Goodhart's Law and metric optimization: Directly optimizing FID causes the model to match Inception-v3 feature statistics without regard for perceptual realism — generating unusual color statistics, unnatural textures, or artifacts invisible to Inception but obvious to humans. The same principle applies in RL (reward hacking from learned proxies) and robotics (sim2real gap from simulator overfitting).

Mitigation via KL regularization: Add constraints to stay close to a reference. In RLHF: $r_\text{adjusted} = r_\theta(x) - \beta D_\text{KL}(\pi \| \pi_\text{ref})$ . For generative models, add diversity regularizers: $\mathcal{L} = -\log p_\theta(x) + \lambda_\text{FID} \cdot \text{FID}(\theta) + \lambda_\text{percep} \cdot \text{Diversity}(\theta)$ . Robust optimization requires multiple metrics and explicit constraints, not single-metric optimization.

Key takeaways#

BPD measures log-likelihood per dimension; it correlates poorly with perceptual quality. FID captures both quality and diversity but is biased toward zero at $N < 50{,}000$ due to rank-deficient covariance estimates. Precision and recall separately measure sample quality and coverage. For text-to-image models, CLIP Score is insufficient; VQA-based metrics (TIFA, VQAScore) measure compositional accuracy. For robotics, task success rate is the gold standard. Human evaluation is gold standard but expensive. All metrics have failure modes; robust evaluation requires multiple metrics and KL regularization to prevent Goodhart's Law failure.

Conceptual questions#

A model achieves FID = 5 on COCO, computed with 50,000 generated samples against 50,000 real samples. A second evaluation uses 5,000 samples of each and reports FID = 3 for the same model. Explain the statistical bias that causes the FID to decrease with smaller sample size. Derive qualitatively how the bias in the covariance estimate $\hat\Sigma_g$ affects the Fréchet distance term $\text{tr}(\Sigma_r + \Sigma_g - 2(\Sigma_r\Sigma_g)^{1/2})$ .
A text-to-image model trained on LAION-5B achieves Precision = 0.85 and Recall = 0.45 on COCO-30K. Interpret these numbers: what does Precision = 0.85 tell you about the quality of generated images? What does Recall = 0.45 tell you about the diversity? What intervention (guidance scale, architecture change, training data) would most effectively improve Recall without sacrificing Precision?
A researcher trains a DDPM on a dataset of 1,000 face images and achieves FID = 2 on the training set but FID = 50 on a held-out test set. Propose a statistical test that would distinguish between (a) overfitting (memorization of training images) and (b) a distribution mismatch between train and test sets.
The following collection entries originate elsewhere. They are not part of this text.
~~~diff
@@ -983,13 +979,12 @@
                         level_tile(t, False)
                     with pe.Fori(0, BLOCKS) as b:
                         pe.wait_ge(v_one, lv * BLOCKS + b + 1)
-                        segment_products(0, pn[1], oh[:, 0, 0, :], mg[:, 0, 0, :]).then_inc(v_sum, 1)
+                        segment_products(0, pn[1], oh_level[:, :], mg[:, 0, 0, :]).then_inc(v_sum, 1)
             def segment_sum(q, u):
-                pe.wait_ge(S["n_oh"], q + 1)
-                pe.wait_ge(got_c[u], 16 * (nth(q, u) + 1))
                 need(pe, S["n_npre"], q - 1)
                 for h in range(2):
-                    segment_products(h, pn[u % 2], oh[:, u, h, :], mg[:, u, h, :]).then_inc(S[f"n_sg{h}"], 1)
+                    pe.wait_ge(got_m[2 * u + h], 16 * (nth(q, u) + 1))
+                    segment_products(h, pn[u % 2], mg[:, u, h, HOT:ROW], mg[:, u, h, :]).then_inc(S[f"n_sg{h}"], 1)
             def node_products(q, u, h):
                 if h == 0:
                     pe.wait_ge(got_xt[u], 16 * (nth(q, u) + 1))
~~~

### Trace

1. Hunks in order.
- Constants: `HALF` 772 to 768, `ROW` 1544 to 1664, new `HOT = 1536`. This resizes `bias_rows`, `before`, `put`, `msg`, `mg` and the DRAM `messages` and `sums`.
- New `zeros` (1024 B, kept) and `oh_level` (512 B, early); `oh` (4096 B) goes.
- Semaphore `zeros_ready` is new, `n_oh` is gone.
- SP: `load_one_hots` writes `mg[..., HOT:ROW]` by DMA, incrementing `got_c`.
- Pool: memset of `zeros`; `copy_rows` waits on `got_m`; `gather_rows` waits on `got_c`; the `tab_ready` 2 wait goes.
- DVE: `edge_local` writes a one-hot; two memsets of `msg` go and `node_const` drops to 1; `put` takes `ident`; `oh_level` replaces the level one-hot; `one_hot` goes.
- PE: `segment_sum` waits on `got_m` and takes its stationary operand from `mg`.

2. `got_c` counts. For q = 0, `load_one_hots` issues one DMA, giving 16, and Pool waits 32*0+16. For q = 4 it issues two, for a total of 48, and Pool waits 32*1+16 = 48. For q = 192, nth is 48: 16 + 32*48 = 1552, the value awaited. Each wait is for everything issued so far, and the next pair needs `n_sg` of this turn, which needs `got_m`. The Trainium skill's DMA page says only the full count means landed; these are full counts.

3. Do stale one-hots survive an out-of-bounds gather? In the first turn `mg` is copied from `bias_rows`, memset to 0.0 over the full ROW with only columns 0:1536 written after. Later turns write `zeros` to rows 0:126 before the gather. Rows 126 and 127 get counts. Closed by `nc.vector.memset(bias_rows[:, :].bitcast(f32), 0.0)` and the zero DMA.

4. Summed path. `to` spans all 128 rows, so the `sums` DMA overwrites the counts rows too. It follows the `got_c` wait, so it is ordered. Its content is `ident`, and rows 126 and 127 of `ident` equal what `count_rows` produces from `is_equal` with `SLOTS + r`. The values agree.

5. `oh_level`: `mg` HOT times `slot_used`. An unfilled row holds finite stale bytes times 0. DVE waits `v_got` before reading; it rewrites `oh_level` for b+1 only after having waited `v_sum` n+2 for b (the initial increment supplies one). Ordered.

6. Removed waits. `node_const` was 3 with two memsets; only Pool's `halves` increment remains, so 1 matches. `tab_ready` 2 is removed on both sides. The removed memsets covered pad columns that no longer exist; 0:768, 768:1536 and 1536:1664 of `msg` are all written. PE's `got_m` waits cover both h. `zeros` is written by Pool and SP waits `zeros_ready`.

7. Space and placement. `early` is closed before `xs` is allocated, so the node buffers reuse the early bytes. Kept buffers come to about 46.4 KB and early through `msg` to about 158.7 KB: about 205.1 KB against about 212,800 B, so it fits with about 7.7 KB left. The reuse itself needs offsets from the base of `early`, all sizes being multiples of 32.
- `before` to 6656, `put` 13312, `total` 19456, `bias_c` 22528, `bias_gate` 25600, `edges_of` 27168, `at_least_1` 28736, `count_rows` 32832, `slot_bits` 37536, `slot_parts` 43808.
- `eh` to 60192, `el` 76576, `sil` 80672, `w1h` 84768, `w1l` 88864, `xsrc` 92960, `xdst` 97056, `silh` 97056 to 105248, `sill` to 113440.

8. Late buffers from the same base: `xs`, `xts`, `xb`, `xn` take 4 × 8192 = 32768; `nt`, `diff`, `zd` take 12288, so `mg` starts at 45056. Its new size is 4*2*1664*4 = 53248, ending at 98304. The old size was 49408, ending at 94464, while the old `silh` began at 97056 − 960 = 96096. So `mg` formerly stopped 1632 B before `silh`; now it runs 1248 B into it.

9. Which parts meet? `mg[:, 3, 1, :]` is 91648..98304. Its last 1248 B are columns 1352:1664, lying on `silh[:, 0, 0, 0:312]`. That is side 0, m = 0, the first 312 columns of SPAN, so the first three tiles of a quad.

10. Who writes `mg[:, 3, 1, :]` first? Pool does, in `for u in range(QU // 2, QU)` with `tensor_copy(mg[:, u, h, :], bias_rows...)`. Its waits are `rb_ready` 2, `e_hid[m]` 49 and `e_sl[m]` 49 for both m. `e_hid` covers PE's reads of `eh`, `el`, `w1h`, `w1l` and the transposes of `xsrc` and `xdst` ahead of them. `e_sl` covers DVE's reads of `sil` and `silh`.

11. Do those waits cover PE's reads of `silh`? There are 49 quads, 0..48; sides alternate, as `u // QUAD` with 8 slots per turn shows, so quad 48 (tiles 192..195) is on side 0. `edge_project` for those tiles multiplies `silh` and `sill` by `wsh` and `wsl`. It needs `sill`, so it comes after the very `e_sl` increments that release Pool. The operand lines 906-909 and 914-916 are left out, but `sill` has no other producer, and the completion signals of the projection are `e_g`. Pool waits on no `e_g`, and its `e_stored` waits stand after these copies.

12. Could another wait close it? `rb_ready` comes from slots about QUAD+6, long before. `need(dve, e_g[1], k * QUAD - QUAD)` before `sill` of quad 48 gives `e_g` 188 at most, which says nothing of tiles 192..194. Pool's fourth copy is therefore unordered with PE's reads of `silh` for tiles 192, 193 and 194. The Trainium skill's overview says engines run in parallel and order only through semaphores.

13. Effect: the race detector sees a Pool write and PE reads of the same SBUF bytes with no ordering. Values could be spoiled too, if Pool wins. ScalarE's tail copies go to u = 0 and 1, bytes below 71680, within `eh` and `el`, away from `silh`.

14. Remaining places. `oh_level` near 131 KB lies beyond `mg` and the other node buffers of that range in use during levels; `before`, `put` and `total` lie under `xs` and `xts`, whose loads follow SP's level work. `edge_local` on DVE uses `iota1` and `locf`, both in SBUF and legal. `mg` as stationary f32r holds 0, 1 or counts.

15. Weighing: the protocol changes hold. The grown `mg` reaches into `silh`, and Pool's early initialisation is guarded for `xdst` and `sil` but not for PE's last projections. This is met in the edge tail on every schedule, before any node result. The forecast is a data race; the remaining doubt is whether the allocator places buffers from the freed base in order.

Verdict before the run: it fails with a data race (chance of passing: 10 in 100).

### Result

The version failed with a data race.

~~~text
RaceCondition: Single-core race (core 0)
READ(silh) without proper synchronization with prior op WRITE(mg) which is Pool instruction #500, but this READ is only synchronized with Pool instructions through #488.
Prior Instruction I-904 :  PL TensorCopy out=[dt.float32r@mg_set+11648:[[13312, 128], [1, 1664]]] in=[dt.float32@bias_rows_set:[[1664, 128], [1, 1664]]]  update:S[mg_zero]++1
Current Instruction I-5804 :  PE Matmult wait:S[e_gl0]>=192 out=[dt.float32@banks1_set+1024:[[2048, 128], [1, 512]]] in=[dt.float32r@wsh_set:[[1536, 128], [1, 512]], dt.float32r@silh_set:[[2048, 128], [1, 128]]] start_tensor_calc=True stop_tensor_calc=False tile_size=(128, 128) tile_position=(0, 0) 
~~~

What training regularization would you add to reduce overfitting in this small-data regime?
CLIP Score measures cosine similarity between image and text embeddings. Identify three properties of generated images that CLIP Score would fail to penalize: (a) one related to counting objects, (b) one related to spatial arrangement, and (c) one related to fine-grained physical realism. For each, propose an alternative automatic metric that would detect the failure.
ImageReward is a reward model trained on human pairwise preferences. If used as a fine-tuning objective (reward-weighted imitation learning on the generated images humans prefer), describe the Goodhart's Law failure mode that occurs when the model is optimized directly for ImageReward score. What safeguard (analogous to the KL penalty in RLHF for language models) would you add to prevent this failure?

Solutions

With $N<d=2048$ the sample covariance $\hat\Sigma_g$ is rank-deficient: the missing eigen-directions are estimated as zero, shrinking both the $\Sigma_g$ term and the cross term $(\Sigma_r\Sigma_g)^{1/2}$ in $\text{tr}(\Sigma_r+\Sigma_g-2(\Sigma_r\Sigma_g)^{1/2})$ , so the Fréchet distance is biased downward. Add the Jensen bias $\mathbb{E}[\hat\Sigma^{1/2}]\neq\Sigma^{1/2}$ and FID $(5000)<$ FID $(50000)$ is an artifact of sample size, not a better model.
Precision $0.85$ : 85% of generated images lie within the real-data manifold — high quality, few artifacts. Recall $0.45$ : the generator covers only ~45% of the real distribution's diversity — significant mode dropping. The most effective single lever to raise recall without hurting precision is lowering the guidance scale (high CFG trades diversity for fidelity); secondary options are more diverse training data or reduced truncation.
(a) Nearest-neighbor test: for each generated sample find its nearest training image in feature space; if distances are near-zero (near-duplicates) the model is memorizing. Compare the generated→train distance distribution to train→train. (b) Disambiguate from distribution mismatch by also computing FID between the real test set and the train set: if that is also $\approx 50$ , train and test simply differ in distribution; if it is small, the high generated-test FID indicates overfitting. Regularize small-data training with aggressive (differentiable) augmentation / ADA, weight decay, a smaller model, and early stopping.
(a) Counting — "three cats" rendered with two; CLIP's bag-of-concepts ignores count. Detect with GenEval/object-detector counts or a VQA "how many cats?" question. (b) Spatial arrangement — "cube left of sphere" with positions swapped; CLIP is largely relation-insensitive. Detect with TIFA/VQAScore spatial questions or GenEval position checks. (c) Fine physical realism — extra fingers / broken anatomy; CLIP semantic match stays high. Detect with FID, human evaluation, or a dedicated artifact/anatomy detector.
Optimizing ImageReward directly causes reward hacking: the model exploits idiosyncrasies of the reward model (oversaturation, RM-favored compositions), producing high-reward but degenerate, low-diversity images. Safeguard: a KL penalty to the pretrained reference, $r_\text{adj}=\text{ImageReward}-\beta\,D_\text{KL}(p_\theta\|p_\text{ref})$ (exactly the RLHF trick), keeping the fine-tuned model close to the base distribution — plus reward-model ensembling and early stopping.

Looking ahead#

Model evaluation closes the loop on the generation pipeline. The next lectures pivot from generating data to using generative models for downstream tasks.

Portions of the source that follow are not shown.